No, the CPU is Intel. I compiled triton according to the tutorial. I run the nm command to look for concreteRegister, here is the output:

libtriton git:(master) ✗ nm -gU /usr/local/lib/libtriton.dylib | grep ConcreteRegister
00000000000072f0 T __ZN6triton4arch12Architecture24setConcreteRegisterValueERKNS0_8RegisterERKN5boost14multiprecision6numberINS6_8backends15cpp_int_backendILj512ELj512ELNS6_16cpp_integer_typeE0ELNS6_18cpp_int_check_typeE0EvEELNS6_26expression_template_optionE0EEEb
000000000009a400 T __ZN6triton4arch3arm5arm328Arm32Cpu24setConcreteRegisterValueERKNS0_8RegisterERKN5boost14multiprecision6numberINS8_8backends15cpp_int_backendILj512ELj512ELNS8_16cpp_integer_typeE0ELNS8_18cpp_int_check_typeE0EvEELNS8_26expression_template_optionE0EEEb
0000000000011630 T __ZN6triton4arch3arm7aarch6410AArch64Cpu24setConcreteRegisterValueERKNS0_8RegisterERKN5boost14multiprecision6numberINS8_8backends15cpp_int_backendILj512ELj512ELNS8_16cpp_integer_typeE0ELNS8_18cpp_int_check_typeE0EvEELNS8_26expression_template_optionE0EEEb
00000000000e5080 T __ZN6triton4arch3x866x86Cpu24setConcreteRegisterValueERKNS0_8RegisterERKN5boost14multiprecision6numberINS7_8backends15cpp_int_backendILj512ELj512ELNS7_16cpp_integer_typeE0ELNS7_18cpp_int_check_typeE0EvEELNS7_26expression_template_optionE0EEEb
00000000000ddf20 T __ZN6triton4arch3x868x8664Cpu24setConcreteRegisterValueERKNS0_8RegisterERKN5boost14multiprecision6numberINS7_8backends15cpp_int_backendILj512ELj512ELNS7_16cpp_integer_typeE0ELNS7_18cpp_int_check_typeE0EvEELNS7_26expression_template_optionE0EEEb
0000000000295d00 T __ZN6triton7Context24setConcreteRegisterValueERKNS_4arch8RegisterERKN5boost14multiprecision6numberINS6_8backends15cpp_int_backendILj512ELj512ELNS6_16cpp_integer_typeE0ELNS6_18cpp_int_check_typeE0EvEELNS6_26expression_template_optionE0EEEb
00000000000070c0 T __ZNK6triton4arch12Architecture24getConcreteRegisterValueERKNS0_8RegisterEb
0000000000099940 T __ZNK6triton4arch3arm5arm328Arm32Cpu24getConcreteRegisterValueERKNS0_8RegisterEb
000000000000cf70 T __ZNK6triton4arch3arm7aarch6410AArch64Cpu24getConcreteRegisterValueERKNS0_8RegisterEb
00000000000e37e0 T __ZNK6triton4arch3x866x86Cpu24getConcreteRegisterValueERKNS0_8RegisterEb
00000000000dbee0 T __ZNK6triton4arch3x868x8664Cpu24getConcreteRegisterValueERKNS0_8RegisterEb
0000000000295810 T __ZNK6triton7Context24getConcreteRegisterValueERKNS_4arch8RegisterEb
vancaho commented 1 year ago

Yeah, it outputs:

libtriton git:(master) ✗ file /usr/local/lib/libtriton.dylib
/usr/local/lib/libtriton.dylib: Mach-O 64-bit dynamically linked shared library x86_64
JonathanSalwan commented 1 year ago

Mmmmh, maybe there is something wrong with Boost definition.
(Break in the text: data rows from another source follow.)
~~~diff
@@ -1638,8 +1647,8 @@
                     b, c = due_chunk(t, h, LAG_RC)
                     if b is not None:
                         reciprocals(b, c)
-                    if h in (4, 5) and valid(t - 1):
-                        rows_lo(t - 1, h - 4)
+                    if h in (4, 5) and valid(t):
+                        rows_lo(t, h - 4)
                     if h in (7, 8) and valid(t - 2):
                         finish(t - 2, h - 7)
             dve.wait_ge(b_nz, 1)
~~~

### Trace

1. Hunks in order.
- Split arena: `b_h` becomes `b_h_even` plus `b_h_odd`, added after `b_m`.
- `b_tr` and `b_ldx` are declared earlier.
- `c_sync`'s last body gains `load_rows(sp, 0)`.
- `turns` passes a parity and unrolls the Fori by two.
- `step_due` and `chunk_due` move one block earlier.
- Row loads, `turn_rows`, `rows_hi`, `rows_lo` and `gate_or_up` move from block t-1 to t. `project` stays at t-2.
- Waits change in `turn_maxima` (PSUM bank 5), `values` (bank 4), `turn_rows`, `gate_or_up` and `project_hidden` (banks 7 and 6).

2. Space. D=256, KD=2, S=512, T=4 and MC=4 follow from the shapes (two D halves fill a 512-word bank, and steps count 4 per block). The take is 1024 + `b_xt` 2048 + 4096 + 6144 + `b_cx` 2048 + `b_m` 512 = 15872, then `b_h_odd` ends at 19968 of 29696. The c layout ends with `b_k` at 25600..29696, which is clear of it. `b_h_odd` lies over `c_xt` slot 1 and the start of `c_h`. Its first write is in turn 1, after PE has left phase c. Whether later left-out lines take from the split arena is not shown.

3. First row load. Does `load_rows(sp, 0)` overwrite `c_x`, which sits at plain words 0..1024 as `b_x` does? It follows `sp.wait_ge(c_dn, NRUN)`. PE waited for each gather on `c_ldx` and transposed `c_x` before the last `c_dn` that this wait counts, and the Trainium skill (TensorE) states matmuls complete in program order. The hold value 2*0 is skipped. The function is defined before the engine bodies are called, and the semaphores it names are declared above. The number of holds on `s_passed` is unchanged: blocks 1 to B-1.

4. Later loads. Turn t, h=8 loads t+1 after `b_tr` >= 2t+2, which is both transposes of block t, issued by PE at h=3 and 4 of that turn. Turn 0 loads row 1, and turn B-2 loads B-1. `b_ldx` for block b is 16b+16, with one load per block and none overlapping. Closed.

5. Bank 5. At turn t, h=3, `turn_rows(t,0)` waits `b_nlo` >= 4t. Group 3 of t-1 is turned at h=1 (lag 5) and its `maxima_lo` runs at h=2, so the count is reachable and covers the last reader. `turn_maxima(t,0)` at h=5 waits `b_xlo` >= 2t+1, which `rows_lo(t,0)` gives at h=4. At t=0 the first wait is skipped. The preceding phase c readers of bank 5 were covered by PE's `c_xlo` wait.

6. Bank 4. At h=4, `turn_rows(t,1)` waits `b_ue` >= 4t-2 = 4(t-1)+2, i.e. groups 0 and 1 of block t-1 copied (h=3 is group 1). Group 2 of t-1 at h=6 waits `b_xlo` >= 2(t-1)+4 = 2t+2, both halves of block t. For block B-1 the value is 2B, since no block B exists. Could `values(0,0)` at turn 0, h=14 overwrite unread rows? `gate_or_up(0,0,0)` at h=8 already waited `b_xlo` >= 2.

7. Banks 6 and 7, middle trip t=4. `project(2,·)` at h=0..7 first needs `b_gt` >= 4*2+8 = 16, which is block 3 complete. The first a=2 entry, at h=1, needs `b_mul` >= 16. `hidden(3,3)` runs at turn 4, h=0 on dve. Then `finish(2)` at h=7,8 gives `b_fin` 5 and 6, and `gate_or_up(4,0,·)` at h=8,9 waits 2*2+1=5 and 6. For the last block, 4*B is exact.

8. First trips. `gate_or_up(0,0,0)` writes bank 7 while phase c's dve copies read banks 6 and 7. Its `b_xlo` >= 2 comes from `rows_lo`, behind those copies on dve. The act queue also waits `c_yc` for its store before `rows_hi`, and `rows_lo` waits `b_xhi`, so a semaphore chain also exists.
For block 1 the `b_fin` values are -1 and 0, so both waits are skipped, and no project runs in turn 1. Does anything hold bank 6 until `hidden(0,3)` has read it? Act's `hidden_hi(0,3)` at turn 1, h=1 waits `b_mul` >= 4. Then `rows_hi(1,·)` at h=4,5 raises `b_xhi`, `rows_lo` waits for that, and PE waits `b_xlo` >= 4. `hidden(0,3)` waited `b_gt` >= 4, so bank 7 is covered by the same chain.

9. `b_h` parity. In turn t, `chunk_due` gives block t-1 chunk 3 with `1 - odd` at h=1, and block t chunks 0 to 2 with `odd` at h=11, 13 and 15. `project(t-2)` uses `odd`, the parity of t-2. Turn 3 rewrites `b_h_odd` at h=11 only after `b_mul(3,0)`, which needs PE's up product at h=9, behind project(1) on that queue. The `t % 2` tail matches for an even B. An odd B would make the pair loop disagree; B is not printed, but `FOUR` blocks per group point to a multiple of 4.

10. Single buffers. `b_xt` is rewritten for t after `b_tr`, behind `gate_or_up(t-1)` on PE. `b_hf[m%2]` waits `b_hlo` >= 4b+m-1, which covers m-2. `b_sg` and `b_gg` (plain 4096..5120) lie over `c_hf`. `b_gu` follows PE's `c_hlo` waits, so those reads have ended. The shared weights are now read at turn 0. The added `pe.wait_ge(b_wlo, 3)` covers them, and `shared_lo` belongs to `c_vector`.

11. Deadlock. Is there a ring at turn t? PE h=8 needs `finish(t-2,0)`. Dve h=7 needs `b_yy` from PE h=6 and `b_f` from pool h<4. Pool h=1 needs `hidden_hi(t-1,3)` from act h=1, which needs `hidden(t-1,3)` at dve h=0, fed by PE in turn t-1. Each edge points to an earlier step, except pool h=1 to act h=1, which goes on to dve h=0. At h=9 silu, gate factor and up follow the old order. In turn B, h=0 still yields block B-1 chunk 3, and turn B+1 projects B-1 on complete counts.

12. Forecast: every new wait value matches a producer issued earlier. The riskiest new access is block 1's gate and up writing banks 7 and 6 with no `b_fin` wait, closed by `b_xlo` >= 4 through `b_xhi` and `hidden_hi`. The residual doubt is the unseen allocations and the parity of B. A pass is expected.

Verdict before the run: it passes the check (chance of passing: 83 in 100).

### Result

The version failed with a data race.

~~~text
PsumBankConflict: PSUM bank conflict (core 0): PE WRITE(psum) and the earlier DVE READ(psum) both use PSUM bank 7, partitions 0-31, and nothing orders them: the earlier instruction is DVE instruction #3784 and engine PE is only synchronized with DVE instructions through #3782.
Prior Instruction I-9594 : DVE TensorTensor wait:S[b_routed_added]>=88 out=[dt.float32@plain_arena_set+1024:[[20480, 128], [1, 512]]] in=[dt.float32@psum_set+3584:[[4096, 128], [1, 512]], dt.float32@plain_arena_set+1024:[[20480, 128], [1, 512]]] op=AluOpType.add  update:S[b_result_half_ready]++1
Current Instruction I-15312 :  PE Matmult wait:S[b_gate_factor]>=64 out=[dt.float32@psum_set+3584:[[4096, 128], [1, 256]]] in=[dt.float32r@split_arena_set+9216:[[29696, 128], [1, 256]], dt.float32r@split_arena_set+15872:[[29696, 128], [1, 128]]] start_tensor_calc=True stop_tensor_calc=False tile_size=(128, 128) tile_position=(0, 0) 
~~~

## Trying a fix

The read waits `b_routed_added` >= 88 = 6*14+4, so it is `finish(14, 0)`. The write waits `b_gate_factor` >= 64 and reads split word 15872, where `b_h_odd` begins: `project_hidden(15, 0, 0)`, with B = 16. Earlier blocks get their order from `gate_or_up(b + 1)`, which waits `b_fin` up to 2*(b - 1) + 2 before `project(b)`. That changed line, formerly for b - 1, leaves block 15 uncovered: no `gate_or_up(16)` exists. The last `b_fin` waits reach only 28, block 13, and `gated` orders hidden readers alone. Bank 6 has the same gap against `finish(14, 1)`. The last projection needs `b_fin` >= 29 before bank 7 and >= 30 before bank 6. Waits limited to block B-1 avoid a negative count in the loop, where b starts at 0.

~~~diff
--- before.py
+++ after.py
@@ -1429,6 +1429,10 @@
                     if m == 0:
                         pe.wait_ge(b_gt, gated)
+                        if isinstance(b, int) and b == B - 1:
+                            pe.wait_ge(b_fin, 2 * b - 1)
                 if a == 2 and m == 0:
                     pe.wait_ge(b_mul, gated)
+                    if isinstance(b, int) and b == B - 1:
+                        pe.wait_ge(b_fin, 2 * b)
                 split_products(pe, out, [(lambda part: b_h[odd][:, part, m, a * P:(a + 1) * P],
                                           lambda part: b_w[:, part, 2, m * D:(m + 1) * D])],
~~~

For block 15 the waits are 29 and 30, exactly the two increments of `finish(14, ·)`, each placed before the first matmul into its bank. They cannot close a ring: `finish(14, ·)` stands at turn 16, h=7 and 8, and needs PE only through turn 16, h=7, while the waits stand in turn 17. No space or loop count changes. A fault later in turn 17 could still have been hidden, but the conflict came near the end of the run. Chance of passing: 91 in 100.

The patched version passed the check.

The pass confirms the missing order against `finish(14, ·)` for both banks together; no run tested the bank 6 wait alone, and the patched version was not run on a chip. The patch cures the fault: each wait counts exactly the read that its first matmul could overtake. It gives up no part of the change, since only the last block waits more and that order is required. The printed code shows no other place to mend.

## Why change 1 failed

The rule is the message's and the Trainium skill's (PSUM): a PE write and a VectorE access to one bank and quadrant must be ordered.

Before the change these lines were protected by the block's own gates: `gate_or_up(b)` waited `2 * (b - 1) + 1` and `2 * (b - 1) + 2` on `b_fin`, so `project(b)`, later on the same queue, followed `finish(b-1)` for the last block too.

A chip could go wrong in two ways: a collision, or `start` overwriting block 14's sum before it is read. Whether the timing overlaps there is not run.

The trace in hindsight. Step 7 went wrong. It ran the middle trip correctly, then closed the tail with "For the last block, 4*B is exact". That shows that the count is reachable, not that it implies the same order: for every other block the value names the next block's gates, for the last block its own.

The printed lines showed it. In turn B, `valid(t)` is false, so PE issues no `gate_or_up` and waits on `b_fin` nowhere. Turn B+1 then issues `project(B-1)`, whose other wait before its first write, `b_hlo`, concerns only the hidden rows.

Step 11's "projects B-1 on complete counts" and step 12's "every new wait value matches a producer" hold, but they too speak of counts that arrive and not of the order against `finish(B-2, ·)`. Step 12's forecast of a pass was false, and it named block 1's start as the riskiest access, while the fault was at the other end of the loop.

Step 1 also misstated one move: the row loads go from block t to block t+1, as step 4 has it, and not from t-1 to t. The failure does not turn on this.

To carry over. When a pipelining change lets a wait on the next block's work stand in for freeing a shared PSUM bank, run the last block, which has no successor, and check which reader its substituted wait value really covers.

When compiling Triton, you have the choice to compile with boost::multiprecision or with wide_integer (-DBOOST_INTERFACE=ON|OFF). How did you compiled the libtriton? Maybe the triton library is compiled without boost whereas your triton tool wants to link with boost definition?

vancaho commented 1 year ago

If I can remember, I compile triton using the following command. The os is macos 13.4 (22F66)

$ git clone https://github.com/JonathanSalwan/Triton
$ cd Triton
$ mkdir build ; cd build
$ cmake ..
$ make -j3
$ sudo make install
vancaho commented 1 year ago

Yeah, I recompiled triton with the -DBOOST_INTERFACE=ON option, then it really works. Thanks very much Jonathan!